Background: There is a lack of knowledge regarding the frequency of disease associated polymorphisms in populations and population attributable risk for many populations remains unknown. Factors that could affect the association of the allele with disease, either positively or negatively, such as race, ethnicity, and gender, may not be possible to determine without population based allele frequencies.Here we used a panel of 51 polymorphisms previously associated with at least one disease and determined the allele frequencies within the entire Personalized Medicine Research Project population based cohort. We compared these allele frequencies to those in dbSNP and other data sources stratified by race. Differences in allele frequencies between self reported race, region of origin, and sex were determined.

Results: There were 19544 individuals who self reported a single racial category, 19027 or (97.4%) self reported white Caucasian, and 11205 (57.3%) individuals were female. Of the 11,208 (57%) individuals with an identifiable region of origin 8337 or (74.4%) were German.41 polymorphisms were significantly different between self reported race at the 0.05 level. Stratification of our Caucasian population by self reported region of origin revealed 19 polymorphisms that were significantly different (p = 0.05) between individuals of different origins. Further stratification of the population by gender revealed few significant differences in allele frequencies between the genders.
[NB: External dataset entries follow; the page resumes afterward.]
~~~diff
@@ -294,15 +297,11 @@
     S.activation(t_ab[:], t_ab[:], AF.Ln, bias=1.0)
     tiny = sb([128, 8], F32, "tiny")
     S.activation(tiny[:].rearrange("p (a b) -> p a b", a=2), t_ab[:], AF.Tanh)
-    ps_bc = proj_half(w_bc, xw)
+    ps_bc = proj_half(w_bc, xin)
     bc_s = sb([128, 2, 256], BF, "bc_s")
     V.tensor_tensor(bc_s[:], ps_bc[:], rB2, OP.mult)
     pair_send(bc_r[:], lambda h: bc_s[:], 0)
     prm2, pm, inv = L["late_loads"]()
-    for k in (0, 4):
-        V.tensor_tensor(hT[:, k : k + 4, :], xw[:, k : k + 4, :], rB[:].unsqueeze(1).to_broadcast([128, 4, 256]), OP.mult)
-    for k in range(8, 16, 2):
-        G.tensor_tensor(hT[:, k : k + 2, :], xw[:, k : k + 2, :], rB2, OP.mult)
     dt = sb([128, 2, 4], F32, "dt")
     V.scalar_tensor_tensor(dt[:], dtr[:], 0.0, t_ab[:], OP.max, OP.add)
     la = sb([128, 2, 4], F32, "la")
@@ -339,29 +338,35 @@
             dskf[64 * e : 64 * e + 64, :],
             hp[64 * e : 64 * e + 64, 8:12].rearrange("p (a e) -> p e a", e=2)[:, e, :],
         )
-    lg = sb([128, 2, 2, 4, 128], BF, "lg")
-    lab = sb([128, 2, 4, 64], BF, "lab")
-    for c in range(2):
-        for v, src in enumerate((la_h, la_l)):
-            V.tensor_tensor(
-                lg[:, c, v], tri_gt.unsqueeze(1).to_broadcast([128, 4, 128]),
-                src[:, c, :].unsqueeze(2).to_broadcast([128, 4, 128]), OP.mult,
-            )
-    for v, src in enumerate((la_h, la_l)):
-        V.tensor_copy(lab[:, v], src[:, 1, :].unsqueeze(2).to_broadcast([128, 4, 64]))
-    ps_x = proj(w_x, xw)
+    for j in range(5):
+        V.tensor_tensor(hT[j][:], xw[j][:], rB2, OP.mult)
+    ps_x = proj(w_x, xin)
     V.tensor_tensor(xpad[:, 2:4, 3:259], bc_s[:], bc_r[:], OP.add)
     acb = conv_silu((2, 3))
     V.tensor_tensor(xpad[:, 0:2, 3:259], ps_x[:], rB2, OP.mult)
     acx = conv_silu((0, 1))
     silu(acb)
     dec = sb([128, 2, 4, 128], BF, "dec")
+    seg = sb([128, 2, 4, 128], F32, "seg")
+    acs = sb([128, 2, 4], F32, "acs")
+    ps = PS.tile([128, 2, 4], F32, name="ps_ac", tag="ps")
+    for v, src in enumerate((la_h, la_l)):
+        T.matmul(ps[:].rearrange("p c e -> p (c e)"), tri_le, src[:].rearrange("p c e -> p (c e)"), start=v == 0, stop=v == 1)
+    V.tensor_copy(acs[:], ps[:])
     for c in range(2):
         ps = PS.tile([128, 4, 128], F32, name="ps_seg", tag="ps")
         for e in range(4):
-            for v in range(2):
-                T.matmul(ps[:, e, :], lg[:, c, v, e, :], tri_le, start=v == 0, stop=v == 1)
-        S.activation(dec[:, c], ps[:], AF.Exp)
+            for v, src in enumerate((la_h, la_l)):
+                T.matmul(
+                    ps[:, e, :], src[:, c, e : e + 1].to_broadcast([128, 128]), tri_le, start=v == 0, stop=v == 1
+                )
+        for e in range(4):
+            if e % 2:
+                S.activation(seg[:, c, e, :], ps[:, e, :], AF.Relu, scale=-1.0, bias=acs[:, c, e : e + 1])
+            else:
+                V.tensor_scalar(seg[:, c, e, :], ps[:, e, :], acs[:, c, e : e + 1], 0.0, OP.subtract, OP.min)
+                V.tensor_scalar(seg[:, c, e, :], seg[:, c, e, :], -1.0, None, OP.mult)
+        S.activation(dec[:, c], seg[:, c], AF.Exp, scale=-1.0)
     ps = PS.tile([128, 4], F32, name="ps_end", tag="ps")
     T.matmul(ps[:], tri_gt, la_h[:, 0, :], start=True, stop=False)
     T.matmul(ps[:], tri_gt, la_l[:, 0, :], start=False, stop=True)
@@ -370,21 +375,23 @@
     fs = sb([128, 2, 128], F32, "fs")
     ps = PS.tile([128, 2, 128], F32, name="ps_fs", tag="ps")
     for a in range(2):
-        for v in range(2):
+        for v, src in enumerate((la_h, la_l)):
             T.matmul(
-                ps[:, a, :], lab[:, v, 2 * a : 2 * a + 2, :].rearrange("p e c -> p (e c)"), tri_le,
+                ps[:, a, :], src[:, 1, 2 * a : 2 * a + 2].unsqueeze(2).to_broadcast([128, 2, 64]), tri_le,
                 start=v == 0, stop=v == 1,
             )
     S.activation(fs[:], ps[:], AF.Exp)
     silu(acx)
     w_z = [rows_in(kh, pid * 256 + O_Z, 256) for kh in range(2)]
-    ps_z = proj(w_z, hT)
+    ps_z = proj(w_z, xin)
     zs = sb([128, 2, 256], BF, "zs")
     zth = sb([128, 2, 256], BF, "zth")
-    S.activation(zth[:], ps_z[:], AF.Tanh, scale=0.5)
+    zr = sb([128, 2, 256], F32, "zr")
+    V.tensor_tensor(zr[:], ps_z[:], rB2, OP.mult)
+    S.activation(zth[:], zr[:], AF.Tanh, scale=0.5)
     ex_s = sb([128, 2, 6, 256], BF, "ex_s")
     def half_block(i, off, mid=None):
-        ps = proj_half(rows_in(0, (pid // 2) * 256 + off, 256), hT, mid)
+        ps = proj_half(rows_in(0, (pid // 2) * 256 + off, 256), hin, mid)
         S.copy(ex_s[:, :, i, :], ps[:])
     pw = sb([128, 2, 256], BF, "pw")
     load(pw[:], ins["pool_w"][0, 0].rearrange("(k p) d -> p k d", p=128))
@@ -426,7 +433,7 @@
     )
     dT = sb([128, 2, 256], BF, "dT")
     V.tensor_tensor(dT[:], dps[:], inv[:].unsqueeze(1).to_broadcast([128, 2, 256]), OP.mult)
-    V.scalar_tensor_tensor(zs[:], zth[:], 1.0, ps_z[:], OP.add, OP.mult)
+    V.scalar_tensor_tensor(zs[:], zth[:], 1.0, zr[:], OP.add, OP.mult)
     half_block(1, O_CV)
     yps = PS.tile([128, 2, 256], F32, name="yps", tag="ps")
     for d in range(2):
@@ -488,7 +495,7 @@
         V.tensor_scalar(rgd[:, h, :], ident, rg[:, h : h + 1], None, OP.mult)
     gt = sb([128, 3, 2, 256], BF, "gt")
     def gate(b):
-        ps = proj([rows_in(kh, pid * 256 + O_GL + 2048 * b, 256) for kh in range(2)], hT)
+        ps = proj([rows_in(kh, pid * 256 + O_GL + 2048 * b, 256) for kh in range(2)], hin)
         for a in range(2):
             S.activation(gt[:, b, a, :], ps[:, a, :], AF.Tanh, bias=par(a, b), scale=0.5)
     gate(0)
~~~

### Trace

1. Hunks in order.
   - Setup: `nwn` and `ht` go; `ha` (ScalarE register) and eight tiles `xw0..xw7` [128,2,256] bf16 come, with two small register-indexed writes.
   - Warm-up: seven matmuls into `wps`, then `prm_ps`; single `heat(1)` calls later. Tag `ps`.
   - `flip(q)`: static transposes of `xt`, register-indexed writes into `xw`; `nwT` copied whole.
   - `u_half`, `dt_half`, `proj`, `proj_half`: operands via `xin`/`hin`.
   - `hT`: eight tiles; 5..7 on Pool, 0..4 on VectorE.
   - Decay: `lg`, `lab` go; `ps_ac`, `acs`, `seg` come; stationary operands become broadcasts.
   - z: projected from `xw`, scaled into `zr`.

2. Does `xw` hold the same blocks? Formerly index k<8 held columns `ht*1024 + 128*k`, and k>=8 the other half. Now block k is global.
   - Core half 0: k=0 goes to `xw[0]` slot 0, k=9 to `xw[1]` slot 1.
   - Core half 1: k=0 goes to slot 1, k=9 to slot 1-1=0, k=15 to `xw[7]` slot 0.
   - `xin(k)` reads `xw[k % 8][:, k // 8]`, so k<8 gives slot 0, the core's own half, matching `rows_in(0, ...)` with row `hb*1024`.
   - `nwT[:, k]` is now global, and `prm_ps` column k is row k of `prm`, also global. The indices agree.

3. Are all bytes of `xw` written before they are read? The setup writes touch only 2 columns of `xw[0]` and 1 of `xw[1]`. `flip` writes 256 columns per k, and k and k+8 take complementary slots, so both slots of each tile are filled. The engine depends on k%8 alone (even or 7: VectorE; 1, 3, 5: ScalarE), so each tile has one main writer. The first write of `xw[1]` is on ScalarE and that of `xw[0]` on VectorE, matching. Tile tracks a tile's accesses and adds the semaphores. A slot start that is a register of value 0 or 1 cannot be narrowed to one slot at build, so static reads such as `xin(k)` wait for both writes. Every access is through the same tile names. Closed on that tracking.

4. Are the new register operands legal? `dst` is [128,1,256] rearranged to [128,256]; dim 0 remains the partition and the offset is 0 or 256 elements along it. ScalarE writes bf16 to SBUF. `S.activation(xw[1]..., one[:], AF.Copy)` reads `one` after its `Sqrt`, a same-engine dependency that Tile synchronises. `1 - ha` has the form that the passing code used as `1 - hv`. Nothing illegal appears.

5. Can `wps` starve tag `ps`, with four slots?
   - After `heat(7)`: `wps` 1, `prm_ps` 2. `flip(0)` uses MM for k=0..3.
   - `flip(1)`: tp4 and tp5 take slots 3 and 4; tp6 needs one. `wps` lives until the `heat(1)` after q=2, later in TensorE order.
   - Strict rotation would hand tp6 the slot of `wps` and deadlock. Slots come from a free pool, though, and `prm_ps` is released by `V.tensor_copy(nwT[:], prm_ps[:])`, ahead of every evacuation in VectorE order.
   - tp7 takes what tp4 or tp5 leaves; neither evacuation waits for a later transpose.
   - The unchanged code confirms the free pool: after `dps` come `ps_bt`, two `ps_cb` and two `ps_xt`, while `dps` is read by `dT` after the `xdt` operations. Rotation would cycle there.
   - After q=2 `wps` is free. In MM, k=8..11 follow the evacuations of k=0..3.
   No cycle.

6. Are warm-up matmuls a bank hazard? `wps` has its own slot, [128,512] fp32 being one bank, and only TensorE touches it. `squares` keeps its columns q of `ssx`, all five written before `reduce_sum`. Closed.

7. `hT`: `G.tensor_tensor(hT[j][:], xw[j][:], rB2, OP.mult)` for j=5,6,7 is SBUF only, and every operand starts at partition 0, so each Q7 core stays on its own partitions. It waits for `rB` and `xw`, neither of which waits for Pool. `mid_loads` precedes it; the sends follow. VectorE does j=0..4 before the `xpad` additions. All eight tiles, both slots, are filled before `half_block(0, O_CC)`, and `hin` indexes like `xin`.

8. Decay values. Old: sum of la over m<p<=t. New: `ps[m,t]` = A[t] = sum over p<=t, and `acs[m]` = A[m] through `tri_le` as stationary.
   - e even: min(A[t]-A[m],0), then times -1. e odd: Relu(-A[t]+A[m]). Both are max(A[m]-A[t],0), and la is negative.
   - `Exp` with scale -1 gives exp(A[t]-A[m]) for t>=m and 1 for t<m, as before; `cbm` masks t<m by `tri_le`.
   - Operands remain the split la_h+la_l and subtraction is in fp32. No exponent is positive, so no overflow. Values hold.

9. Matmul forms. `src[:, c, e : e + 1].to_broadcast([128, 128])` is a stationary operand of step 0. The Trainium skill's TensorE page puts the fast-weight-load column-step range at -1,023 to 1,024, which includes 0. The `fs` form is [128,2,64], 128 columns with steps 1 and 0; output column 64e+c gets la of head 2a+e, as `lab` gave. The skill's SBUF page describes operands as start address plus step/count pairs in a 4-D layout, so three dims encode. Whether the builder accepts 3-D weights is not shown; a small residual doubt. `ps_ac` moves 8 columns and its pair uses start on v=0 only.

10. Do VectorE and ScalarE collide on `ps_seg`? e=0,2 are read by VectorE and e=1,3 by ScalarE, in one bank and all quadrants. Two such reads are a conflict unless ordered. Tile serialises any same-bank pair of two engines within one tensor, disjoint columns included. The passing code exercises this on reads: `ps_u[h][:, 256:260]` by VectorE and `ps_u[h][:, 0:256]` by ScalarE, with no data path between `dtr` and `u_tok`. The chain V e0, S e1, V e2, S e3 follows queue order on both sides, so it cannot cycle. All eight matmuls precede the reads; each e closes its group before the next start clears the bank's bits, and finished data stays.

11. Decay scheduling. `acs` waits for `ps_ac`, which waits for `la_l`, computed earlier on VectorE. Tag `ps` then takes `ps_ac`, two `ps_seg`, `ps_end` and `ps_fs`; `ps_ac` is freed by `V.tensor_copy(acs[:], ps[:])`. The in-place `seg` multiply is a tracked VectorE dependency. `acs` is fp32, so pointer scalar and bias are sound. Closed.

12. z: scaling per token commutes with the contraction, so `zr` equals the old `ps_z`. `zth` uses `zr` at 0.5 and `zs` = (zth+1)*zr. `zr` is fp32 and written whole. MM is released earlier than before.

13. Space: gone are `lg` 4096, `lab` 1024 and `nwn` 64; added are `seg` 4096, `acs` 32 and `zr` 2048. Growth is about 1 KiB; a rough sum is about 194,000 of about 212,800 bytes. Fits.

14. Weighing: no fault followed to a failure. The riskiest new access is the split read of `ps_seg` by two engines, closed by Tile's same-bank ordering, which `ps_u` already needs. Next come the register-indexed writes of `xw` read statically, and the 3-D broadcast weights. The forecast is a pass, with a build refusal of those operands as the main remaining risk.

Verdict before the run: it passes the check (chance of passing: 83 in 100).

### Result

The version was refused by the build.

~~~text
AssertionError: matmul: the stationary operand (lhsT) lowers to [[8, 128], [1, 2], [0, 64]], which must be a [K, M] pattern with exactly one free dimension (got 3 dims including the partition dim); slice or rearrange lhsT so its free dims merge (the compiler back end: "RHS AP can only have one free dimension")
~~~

Conclusions: This represents one of the largest population based allele frequency studies to date. Stratification by self reported race and region of origin revealed wide differences in allele frequencies not only by race but also by region of origin within a single racial group. We report allele frequencies for our Asian/Hmong and American Indian populations; these two minority groups are not typically selected for population allele frequency detection. Population wide allele frequencies are important for the design and implementation of studies and for determining the relevance of a disease associated polymorphism for a given population.

Figure 1

Polymorphisms with major and minor alleles that vary with race. Minor allele frequency for the total population and the same allele for each racial group, with 95% confidence intervals.

Figure 2

Minor allele frequencies of 3 polymorphisms tested in different National populations stratified by race. Comparison populations include NHANES III, CLUE II, PMRP, and dbSNP. A. Caucasian population B. African American Population C. Hispanic Population. Minor allele frequencies include 95% confidence intervals for the population minor allele frequency.

Figure 3

Minor allele frequencies that vary significantly by region of origin. Minor allele frequency for the Caucasian population and the same allele for each region of origin, with 95% confidence intervals.